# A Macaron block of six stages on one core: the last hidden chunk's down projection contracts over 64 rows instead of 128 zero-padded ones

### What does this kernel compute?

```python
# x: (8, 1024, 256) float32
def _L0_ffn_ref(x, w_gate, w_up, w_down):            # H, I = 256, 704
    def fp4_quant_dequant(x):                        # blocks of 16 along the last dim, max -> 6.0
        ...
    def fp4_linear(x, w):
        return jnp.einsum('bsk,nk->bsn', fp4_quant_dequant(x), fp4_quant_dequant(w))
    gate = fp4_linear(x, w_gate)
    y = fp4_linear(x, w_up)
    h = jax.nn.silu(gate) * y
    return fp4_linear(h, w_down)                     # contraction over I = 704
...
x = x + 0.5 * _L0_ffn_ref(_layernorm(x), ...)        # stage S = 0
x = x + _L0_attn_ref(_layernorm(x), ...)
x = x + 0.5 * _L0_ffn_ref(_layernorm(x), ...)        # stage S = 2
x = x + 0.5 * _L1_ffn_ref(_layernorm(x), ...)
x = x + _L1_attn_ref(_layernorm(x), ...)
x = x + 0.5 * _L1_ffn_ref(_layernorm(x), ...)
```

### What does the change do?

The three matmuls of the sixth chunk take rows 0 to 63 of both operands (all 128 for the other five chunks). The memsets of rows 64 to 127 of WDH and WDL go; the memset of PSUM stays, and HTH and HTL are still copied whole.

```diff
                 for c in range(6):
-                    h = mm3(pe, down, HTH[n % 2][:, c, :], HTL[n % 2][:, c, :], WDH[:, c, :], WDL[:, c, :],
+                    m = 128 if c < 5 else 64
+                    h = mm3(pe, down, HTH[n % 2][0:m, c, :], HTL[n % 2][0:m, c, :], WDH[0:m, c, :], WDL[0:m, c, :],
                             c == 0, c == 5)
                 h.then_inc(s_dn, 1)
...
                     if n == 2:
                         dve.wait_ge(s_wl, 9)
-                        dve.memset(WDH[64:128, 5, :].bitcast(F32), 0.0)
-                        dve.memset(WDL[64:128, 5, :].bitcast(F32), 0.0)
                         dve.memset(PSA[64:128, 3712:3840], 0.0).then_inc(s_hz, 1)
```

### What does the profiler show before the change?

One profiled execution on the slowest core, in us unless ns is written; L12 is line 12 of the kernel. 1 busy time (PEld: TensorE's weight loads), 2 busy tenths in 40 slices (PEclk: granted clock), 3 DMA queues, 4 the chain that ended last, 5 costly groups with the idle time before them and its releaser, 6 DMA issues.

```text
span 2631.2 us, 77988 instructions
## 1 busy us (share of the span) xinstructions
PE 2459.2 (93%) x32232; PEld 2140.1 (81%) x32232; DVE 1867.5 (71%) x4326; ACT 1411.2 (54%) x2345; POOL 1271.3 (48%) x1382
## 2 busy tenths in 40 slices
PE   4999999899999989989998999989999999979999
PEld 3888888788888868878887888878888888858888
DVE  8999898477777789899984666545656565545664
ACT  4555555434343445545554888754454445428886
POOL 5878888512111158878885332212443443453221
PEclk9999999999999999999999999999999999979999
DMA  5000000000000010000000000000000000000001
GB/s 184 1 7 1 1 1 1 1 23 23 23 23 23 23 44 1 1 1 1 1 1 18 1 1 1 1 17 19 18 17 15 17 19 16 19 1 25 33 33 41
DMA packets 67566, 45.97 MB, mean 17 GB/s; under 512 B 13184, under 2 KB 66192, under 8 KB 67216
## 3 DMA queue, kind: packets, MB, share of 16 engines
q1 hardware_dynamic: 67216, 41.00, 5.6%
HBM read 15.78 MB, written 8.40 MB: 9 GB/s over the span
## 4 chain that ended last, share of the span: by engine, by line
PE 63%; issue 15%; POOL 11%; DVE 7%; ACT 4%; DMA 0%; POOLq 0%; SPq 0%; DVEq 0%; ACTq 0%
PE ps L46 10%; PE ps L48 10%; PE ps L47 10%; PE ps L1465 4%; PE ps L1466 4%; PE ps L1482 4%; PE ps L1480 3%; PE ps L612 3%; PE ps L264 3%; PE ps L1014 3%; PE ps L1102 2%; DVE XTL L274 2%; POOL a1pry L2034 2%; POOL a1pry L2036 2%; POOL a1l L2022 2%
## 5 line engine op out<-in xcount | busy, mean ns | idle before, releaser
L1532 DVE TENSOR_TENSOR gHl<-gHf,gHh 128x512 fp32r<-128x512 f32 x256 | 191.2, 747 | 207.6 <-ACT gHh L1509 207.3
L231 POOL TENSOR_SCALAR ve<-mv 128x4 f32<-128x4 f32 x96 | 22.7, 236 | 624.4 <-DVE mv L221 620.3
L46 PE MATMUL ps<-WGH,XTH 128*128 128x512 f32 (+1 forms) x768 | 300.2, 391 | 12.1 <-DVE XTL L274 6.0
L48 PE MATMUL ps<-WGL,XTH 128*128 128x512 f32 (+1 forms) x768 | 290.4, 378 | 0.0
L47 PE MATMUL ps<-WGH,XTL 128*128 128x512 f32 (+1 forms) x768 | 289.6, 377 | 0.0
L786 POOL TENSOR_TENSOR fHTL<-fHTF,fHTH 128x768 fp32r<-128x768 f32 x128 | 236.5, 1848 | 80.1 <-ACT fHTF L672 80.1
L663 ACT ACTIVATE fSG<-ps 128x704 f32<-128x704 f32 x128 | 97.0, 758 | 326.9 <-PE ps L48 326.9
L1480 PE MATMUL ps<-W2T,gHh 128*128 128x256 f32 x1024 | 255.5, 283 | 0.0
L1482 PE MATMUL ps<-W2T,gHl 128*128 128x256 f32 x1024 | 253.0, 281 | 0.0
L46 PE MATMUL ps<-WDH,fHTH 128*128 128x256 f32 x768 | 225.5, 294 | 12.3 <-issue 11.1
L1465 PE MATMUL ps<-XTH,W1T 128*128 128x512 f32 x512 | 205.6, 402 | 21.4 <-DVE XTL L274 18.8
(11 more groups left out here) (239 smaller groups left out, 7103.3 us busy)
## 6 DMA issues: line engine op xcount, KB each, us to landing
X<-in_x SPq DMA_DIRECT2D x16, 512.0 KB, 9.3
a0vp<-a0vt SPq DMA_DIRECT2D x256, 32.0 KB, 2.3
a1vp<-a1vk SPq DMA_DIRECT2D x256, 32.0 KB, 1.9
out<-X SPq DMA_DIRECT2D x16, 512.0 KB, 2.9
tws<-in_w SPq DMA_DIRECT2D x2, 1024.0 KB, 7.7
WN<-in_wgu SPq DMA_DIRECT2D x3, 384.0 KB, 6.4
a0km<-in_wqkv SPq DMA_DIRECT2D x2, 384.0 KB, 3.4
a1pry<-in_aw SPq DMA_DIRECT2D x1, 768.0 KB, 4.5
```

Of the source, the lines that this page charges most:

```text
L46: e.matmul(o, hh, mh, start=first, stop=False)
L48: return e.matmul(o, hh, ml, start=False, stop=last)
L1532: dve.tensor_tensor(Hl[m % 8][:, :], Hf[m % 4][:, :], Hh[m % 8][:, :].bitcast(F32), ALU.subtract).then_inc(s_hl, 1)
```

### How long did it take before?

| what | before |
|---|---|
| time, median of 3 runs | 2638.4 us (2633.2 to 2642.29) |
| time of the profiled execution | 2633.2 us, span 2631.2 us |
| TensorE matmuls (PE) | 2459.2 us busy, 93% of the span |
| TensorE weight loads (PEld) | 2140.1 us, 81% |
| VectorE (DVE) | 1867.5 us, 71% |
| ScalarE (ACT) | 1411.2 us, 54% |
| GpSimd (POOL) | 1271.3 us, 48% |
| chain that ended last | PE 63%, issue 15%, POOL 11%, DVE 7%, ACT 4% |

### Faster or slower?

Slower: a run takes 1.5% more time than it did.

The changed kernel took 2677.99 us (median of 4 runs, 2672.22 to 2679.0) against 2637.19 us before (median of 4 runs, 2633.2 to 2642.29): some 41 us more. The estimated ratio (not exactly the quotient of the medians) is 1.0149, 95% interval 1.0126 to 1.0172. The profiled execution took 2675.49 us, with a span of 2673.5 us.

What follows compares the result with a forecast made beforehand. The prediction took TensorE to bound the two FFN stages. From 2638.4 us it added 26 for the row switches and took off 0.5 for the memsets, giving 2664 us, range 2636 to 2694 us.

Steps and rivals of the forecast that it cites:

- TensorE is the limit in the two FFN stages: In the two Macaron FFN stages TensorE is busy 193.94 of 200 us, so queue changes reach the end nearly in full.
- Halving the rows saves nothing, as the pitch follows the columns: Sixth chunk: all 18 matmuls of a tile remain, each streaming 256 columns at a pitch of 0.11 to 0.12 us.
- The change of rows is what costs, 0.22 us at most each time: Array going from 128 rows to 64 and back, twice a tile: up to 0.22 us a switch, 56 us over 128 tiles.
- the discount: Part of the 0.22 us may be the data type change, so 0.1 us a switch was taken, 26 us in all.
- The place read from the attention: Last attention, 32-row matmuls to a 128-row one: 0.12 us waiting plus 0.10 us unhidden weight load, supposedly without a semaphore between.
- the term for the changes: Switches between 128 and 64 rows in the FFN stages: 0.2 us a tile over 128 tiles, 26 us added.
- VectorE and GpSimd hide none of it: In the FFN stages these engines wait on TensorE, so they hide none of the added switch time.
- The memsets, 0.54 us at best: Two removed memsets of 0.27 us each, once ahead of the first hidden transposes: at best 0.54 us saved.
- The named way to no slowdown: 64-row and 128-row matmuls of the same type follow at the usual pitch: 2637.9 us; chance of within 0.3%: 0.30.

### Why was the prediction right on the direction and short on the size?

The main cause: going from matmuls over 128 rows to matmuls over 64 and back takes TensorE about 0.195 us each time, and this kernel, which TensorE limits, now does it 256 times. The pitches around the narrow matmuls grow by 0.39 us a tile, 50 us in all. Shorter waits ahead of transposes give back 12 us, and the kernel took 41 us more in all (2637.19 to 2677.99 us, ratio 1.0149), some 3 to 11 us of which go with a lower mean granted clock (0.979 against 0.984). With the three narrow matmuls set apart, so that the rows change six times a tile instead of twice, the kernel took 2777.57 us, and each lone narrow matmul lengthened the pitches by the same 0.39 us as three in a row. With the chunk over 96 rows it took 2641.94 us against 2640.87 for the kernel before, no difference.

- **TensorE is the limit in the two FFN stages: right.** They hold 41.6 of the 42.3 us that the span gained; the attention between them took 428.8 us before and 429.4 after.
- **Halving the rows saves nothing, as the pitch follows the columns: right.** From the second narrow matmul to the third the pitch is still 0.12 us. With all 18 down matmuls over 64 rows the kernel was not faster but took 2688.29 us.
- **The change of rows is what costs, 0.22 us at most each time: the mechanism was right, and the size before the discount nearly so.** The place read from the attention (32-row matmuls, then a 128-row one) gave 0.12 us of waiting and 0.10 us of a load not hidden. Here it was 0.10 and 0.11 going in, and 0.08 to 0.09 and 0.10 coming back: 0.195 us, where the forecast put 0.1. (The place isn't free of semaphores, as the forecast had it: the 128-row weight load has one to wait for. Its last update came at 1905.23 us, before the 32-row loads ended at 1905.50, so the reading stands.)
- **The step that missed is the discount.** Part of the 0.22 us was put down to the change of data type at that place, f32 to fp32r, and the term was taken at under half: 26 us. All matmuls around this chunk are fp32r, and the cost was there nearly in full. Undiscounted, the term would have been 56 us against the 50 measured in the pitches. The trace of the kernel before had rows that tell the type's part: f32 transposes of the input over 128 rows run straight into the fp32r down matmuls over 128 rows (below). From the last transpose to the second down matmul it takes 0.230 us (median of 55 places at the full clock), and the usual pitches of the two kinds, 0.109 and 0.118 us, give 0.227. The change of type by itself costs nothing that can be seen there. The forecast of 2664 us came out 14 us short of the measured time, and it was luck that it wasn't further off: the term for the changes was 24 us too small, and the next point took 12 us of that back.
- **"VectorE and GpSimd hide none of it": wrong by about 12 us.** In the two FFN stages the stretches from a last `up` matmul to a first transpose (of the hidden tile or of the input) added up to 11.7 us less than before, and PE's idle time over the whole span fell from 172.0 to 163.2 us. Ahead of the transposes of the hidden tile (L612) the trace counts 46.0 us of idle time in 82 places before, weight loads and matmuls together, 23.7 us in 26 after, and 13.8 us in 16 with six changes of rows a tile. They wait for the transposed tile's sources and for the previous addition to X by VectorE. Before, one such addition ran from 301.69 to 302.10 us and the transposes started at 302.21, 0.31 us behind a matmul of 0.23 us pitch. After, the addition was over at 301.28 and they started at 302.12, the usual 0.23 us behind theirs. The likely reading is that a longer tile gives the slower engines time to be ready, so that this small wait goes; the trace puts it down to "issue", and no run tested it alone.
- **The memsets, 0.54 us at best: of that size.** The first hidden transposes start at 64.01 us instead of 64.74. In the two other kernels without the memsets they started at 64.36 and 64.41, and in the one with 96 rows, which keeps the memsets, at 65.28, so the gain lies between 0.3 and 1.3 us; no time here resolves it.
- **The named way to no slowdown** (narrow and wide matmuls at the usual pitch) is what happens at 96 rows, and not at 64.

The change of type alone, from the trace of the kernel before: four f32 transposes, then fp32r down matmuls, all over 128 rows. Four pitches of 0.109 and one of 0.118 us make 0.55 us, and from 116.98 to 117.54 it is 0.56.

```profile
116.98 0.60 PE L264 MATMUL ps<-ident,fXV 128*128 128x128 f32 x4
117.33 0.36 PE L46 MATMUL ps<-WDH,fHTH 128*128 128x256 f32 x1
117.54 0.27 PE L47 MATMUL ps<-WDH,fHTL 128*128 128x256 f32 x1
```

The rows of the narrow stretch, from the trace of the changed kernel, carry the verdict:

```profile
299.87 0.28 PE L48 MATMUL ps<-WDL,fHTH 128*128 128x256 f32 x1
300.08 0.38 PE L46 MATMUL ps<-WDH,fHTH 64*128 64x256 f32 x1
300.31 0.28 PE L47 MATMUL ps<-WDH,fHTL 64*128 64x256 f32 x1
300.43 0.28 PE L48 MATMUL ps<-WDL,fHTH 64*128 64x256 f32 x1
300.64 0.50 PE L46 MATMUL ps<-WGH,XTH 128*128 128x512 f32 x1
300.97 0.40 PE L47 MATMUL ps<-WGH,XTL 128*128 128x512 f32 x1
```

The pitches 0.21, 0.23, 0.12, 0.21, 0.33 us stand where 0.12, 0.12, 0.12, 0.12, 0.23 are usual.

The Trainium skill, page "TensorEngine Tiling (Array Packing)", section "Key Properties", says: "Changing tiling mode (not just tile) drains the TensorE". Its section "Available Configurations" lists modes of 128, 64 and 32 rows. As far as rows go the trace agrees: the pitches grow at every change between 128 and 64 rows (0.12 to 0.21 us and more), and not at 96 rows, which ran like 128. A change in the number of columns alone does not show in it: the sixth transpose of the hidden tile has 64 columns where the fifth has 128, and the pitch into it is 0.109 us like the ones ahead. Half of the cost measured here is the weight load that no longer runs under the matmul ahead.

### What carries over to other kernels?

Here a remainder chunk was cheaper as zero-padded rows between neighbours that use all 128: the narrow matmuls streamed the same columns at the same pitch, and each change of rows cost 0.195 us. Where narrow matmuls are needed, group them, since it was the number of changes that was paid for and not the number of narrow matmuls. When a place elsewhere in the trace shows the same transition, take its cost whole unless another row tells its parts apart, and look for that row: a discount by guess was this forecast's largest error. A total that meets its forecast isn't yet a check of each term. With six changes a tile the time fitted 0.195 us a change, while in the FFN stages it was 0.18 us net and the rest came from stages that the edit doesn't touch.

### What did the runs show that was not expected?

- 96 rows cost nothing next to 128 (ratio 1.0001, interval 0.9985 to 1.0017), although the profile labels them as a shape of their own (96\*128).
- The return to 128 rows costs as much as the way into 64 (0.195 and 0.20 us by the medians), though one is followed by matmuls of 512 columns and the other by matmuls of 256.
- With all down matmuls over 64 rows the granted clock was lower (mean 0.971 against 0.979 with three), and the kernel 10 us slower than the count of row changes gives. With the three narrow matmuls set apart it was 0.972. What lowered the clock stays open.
+ + + +
• _INSTRUCTIONS FOR THE TASK_:
Only the number should be given: how many lines in the entries above contain the string "tiles"?

• _OUTPUT OF THE EXERCISE_:
2